* Task directions:
Return exactly the span of lines in the following data that opens with the line containing "1. The hunks in the diff's order." and closes with the line containing "S (bank 0).". Include nothing else.

* Given records:
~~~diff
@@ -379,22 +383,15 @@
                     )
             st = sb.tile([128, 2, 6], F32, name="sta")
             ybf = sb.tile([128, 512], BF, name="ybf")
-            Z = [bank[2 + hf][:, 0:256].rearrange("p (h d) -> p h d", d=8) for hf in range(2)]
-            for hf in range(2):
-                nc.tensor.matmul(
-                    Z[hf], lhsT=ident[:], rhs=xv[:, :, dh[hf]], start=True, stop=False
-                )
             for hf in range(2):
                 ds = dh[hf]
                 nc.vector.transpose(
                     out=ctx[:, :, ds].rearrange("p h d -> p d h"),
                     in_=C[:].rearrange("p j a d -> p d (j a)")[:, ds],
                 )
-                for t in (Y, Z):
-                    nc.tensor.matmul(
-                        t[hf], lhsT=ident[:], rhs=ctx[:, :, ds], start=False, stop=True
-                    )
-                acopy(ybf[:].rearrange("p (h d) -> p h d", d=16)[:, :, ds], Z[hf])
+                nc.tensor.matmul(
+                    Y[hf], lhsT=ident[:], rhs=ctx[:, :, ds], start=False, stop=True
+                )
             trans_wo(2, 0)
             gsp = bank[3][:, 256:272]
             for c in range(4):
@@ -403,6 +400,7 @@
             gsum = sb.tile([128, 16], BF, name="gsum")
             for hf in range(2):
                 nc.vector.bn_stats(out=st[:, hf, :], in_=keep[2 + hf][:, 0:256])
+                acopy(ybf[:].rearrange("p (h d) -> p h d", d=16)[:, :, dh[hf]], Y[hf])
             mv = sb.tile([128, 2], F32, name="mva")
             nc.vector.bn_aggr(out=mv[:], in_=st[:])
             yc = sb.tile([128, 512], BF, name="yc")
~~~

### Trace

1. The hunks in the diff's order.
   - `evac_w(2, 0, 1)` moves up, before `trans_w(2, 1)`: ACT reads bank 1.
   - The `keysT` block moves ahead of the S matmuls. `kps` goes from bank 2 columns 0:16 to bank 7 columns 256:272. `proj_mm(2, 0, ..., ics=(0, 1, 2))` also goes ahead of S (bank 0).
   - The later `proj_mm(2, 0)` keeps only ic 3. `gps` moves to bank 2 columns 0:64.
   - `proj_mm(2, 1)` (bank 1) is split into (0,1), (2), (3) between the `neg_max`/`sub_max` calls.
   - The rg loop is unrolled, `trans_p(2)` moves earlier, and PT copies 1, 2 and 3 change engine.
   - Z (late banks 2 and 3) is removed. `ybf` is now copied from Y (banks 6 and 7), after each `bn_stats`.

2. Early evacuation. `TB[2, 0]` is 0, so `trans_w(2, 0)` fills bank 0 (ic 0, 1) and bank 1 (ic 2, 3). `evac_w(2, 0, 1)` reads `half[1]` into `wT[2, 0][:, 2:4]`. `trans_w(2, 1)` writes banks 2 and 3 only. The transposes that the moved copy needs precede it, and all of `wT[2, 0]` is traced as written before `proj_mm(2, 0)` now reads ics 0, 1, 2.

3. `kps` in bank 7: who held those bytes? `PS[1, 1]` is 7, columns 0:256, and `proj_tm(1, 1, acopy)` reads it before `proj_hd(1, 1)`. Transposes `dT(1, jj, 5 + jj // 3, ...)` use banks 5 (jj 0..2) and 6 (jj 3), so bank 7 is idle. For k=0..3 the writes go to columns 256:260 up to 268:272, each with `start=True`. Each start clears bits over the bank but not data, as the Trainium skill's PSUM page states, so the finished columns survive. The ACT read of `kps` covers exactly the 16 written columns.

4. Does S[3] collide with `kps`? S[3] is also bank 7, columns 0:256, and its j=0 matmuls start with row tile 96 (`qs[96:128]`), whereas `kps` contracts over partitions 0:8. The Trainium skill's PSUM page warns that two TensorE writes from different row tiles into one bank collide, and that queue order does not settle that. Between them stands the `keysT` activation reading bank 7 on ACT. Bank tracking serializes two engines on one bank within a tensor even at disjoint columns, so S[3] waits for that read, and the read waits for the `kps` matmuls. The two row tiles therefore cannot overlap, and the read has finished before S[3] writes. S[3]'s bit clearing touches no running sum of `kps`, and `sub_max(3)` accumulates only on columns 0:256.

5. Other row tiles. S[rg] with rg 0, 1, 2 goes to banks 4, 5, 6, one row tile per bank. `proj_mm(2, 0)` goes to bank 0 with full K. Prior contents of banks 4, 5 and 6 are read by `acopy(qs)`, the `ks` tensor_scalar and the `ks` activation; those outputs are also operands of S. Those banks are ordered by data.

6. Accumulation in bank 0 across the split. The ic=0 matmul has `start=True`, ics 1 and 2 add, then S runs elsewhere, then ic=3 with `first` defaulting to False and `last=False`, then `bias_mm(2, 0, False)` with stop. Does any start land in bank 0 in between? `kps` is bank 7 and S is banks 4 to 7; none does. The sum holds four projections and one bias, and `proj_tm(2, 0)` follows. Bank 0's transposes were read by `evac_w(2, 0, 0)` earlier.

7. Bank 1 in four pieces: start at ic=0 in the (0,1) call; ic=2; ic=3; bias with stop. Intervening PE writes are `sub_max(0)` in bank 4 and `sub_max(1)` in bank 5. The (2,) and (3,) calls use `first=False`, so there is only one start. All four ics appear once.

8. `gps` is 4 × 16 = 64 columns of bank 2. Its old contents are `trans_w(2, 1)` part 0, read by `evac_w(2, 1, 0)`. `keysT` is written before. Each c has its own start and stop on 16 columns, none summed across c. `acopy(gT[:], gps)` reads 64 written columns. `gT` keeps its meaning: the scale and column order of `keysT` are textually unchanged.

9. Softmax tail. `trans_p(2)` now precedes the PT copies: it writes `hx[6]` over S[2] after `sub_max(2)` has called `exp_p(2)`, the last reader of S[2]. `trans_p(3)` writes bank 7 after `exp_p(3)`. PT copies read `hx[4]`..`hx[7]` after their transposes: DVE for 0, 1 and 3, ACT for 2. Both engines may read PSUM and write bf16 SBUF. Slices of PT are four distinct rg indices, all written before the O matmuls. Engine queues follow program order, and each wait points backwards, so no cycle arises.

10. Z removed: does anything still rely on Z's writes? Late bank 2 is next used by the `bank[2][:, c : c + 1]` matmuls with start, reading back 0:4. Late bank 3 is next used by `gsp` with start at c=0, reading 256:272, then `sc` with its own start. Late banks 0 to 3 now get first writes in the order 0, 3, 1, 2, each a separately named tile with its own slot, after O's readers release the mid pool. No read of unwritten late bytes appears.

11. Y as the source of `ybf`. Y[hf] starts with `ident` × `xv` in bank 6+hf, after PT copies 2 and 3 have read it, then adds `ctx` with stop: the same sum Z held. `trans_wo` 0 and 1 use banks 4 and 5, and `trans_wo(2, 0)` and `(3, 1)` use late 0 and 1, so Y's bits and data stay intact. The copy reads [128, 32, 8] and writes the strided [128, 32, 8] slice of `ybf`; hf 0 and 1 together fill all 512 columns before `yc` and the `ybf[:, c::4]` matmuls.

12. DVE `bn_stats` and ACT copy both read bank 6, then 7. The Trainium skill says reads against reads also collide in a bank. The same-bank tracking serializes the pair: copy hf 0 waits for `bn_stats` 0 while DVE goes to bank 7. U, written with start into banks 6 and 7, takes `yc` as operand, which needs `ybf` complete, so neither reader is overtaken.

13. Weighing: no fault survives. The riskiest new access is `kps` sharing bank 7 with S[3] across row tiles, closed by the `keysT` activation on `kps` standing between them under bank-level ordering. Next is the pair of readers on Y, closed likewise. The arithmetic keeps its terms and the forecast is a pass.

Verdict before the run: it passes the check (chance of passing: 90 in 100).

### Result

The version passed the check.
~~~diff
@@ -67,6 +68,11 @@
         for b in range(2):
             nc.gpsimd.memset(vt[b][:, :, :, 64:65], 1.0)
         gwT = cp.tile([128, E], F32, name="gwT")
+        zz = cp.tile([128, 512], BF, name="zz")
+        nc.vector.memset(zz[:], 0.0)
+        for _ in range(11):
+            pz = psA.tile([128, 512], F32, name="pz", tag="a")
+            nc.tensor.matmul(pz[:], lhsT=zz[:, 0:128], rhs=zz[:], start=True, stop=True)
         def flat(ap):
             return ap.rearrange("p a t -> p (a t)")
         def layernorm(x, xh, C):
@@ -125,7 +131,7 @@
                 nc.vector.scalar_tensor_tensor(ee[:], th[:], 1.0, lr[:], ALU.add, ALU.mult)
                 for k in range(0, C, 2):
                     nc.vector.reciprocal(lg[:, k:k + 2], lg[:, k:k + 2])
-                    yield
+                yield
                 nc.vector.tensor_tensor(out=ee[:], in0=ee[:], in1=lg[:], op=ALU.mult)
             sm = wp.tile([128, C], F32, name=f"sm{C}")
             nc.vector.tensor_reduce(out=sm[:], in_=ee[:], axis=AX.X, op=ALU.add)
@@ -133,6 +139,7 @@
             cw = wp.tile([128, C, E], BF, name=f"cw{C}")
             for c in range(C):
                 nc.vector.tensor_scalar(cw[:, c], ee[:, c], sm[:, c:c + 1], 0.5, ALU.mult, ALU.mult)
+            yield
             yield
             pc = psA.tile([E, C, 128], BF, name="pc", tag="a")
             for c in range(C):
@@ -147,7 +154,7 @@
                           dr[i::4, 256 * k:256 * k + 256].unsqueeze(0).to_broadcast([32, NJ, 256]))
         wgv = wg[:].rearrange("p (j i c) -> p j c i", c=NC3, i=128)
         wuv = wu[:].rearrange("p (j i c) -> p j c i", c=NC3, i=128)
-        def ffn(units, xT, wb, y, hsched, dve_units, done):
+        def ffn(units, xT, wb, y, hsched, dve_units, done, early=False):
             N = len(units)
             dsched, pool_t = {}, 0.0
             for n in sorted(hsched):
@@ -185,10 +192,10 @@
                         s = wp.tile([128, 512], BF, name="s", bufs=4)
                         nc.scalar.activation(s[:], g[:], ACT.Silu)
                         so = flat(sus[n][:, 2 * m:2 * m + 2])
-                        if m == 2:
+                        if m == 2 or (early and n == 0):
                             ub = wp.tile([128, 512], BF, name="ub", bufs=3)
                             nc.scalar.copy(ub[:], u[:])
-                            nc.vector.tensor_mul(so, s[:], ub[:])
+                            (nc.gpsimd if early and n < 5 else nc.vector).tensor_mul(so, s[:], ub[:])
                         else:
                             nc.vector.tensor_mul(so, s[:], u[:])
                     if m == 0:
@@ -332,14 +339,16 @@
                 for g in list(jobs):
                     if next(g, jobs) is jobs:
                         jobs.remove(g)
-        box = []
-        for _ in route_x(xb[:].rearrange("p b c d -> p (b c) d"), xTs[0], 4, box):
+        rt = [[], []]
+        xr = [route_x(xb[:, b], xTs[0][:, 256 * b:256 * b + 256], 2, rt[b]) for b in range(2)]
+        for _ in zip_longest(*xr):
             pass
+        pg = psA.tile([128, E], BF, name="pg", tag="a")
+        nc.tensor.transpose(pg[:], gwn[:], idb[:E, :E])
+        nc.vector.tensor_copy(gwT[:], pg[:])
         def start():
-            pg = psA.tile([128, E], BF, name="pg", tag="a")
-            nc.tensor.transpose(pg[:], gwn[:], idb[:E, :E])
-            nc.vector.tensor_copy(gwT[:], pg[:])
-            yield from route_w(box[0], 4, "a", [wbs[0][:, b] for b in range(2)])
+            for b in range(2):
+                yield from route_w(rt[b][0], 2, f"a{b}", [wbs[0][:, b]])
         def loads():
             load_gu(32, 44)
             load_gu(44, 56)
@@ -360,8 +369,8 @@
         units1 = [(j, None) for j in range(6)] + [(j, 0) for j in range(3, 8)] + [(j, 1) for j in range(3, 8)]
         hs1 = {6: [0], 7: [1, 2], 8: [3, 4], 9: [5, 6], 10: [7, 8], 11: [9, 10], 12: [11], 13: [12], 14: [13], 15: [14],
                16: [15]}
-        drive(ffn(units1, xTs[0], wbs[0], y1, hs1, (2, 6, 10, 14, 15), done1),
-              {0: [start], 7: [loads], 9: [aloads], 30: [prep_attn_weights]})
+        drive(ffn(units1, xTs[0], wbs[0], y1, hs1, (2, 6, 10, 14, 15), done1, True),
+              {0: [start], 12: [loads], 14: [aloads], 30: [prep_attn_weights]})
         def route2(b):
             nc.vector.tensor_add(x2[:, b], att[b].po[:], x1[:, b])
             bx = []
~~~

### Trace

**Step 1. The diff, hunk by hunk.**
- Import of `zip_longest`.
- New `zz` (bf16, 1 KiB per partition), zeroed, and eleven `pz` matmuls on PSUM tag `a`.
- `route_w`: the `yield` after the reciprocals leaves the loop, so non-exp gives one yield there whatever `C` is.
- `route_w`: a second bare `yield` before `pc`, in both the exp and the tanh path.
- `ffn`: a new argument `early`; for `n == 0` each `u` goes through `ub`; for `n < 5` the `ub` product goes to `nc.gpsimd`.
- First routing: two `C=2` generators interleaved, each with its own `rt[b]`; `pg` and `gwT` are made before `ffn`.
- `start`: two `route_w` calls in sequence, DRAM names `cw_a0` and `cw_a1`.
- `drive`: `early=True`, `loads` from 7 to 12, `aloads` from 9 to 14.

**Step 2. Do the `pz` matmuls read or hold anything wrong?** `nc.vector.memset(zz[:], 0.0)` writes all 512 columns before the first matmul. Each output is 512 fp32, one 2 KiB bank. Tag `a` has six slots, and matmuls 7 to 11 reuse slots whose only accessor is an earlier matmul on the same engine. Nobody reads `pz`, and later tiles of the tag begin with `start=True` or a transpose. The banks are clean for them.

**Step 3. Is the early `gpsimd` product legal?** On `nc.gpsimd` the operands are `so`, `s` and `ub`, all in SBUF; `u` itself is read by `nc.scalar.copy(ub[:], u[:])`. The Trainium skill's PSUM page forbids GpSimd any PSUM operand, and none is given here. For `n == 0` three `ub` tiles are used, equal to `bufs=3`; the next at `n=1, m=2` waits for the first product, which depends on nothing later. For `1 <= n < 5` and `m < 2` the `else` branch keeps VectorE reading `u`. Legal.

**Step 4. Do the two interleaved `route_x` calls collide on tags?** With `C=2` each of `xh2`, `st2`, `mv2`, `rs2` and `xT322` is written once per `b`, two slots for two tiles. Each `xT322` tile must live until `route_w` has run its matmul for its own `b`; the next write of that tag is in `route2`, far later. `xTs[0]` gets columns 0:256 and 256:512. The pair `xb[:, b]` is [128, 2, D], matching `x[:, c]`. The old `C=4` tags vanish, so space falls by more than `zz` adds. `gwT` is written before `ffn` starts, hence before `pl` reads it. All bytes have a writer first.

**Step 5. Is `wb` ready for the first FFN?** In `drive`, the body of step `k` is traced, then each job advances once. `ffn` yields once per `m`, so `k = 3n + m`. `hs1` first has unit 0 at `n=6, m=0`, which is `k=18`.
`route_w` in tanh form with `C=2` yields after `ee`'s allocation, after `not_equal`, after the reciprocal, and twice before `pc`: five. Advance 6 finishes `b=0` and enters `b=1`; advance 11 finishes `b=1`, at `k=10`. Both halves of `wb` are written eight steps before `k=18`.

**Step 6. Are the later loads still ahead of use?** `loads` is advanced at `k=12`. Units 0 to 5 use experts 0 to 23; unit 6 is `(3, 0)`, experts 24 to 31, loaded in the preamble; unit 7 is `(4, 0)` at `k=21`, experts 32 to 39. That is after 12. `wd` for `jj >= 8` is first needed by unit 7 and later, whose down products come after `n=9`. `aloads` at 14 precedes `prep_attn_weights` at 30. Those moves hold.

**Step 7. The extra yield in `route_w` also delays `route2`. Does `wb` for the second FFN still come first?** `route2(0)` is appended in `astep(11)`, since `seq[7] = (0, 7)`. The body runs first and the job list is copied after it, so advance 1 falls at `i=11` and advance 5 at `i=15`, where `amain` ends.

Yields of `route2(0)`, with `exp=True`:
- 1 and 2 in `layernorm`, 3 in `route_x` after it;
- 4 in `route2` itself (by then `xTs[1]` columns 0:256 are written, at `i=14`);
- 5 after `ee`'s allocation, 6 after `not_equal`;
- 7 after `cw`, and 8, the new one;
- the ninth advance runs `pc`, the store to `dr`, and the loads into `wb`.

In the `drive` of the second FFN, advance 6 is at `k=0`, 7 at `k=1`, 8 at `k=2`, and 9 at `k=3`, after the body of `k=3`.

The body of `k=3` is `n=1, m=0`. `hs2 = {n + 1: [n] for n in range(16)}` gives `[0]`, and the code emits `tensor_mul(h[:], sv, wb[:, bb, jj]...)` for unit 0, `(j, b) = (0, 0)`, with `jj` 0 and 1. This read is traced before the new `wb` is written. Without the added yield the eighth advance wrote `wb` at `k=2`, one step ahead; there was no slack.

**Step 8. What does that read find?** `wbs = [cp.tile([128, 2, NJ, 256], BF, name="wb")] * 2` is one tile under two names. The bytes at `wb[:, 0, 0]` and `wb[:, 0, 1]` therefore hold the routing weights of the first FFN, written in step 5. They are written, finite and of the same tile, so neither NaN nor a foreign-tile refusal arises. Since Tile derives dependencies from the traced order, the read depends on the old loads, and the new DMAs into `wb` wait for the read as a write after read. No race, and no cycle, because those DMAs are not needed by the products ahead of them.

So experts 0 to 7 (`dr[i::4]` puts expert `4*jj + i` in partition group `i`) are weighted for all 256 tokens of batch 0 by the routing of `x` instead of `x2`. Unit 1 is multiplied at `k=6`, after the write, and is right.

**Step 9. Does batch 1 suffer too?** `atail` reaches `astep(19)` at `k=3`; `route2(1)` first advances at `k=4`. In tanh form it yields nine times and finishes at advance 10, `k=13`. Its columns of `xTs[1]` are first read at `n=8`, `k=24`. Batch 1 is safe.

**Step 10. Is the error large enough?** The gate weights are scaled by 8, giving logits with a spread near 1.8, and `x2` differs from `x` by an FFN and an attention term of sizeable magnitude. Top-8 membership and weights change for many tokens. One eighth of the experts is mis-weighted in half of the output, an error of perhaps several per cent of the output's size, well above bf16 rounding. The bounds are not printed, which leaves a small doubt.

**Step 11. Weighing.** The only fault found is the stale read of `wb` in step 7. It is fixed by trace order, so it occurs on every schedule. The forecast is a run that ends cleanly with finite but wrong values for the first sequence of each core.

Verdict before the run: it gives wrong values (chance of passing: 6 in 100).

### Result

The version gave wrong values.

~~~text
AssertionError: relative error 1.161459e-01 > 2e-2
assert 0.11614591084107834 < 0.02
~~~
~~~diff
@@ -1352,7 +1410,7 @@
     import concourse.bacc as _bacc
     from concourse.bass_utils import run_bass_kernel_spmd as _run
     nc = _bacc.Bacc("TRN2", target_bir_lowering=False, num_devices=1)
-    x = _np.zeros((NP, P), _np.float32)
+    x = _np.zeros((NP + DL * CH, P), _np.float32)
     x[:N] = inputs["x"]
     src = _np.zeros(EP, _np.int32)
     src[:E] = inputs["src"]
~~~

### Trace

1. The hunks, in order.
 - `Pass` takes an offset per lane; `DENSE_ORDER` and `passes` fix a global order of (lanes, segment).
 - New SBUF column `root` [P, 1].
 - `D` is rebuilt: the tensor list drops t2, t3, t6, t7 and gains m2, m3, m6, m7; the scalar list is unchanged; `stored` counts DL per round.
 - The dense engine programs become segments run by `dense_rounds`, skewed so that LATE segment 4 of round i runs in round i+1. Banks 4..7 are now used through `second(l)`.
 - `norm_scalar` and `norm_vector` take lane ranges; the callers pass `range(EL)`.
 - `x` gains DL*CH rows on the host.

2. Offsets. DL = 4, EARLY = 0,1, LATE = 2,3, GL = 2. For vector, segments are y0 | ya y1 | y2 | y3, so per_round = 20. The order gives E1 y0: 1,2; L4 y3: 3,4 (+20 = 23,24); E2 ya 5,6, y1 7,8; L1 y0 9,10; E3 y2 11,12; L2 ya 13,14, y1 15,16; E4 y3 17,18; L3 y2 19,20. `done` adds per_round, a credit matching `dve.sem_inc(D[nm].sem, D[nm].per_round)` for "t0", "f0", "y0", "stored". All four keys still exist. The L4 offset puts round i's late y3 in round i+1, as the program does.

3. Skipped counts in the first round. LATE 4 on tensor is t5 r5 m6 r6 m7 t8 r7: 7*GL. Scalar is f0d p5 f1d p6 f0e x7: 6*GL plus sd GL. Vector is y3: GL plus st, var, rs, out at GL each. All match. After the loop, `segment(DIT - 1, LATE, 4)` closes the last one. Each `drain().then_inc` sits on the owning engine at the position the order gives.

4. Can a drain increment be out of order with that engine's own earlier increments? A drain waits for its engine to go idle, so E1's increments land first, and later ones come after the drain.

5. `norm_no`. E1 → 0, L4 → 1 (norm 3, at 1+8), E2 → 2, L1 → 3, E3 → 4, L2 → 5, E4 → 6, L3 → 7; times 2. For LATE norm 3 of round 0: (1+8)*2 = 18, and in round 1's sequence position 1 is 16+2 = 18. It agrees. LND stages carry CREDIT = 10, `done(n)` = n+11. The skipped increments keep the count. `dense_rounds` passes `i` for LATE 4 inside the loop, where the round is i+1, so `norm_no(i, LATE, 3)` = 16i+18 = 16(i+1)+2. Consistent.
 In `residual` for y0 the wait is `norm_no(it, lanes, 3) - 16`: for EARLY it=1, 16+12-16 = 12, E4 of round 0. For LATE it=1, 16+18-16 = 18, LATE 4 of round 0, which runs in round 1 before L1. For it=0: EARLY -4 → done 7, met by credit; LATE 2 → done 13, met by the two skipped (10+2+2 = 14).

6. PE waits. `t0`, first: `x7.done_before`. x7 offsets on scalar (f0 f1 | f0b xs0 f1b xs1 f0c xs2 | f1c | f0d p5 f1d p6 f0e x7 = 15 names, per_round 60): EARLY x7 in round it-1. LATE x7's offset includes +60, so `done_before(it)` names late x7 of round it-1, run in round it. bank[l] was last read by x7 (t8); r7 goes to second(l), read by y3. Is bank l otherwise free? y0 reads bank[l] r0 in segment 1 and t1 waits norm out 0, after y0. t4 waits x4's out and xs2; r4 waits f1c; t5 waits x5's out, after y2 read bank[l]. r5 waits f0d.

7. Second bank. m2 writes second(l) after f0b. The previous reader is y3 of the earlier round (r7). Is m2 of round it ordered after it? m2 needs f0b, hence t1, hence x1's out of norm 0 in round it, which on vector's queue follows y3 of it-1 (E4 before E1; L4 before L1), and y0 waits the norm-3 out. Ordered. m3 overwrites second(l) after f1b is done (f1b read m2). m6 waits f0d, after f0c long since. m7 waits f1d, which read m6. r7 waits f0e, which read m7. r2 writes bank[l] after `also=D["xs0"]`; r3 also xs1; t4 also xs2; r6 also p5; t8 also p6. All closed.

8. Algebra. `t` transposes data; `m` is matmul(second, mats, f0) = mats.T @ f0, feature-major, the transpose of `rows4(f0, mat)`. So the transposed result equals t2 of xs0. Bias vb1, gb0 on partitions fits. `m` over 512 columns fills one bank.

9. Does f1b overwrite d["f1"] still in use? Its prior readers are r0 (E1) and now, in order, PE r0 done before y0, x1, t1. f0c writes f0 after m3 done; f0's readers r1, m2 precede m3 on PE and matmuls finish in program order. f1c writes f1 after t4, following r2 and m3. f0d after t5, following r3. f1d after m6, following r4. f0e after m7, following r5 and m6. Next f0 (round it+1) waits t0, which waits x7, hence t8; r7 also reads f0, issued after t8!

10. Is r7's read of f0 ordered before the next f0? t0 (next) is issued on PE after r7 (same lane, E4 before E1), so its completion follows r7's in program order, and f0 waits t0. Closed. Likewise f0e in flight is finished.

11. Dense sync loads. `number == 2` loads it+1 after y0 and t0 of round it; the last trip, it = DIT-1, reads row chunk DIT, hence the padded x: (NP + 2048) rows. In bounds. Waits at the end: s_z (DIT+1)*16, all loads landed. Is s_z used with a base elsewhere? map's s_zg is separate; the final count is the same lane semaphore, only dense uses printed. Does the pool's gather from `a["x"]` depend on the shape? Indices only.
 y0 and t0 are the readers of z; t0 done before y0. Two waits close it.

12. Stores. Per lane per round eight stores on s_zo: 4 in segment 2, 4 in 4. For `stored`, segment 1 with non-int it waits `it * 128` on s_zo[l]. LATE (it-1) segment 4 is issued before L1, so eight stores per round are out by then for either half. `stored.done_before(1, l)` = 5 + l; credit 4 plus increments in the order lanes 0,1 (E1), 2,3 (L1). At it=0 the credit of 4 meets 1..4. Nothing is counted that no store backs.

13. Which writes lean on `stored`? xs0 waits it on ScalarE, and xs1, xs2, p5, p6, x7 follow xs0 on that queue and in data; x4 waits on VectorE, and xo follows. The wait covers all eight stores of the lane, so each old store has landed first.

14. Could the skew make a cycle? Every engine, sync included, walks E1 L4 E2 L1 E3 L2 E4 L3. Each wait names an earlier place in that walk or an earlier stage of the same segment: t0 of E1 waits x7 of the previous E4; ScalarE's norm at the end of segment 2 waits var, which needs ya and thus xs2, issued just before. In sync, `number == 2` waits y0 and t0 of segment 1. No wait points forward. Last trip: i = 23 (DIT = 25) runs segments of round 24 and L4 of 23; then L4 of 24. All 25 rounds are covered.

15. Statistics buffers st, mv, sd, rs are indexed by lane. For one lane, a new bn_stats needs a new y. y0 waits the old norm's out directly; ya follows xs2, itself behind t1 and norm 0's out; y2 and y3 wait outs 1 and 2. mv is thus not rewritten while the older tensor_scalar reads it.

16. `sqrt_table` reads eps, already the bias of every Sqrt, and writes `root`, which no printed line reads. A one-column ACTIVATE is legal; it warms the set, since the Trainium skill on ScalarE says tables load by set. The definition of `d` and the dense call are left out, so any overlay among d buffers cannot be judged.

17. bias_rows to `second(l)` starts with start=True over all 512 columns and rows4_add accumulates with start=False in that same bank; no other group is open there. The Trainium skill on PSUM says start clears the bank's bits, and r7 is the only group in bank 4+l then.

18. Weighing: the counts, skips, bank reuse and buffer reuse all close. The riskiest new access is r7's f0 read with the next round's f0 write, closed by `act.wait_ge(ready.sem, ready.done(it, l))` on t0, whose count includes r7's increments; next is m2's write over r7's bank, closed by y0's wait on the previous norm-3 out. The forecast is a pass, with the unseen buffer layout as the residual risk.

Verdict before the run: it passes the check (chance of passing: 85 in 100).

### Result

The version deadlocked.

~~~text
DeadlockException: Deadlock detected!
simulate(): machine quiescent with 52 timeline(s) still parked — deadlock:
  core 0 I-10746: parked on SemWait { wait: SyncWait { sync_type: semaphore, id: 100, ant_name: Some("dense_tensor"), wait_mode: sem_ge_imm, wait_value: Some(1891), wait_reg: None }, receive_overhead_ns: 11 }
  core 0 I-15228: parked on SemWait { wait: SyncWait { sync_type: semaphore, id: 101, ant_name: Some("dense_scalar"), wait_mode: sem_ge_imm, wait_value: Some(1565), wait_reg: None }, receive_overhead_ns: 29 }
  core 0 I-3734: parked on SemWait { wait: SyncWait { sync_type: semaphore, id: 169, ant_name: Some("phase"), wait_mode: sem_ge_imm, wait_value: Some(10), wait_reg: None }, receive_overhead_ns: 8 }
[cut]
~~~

* Answer area:
1. The hunks in the diff's order.
   - `evac_w(2, 0, 1)` moves up, before `trans_w(2, 1)`: ACT reads bank 1.
   - The `keysT` block moves ahead of the S matmuls. `kps` goes from bank 2 columns 0:16 to bank 7 columns 256:272. `proj_mm(2, 0, ..., ics=(0, 1, 2))` also goes ahead of S (bank 0).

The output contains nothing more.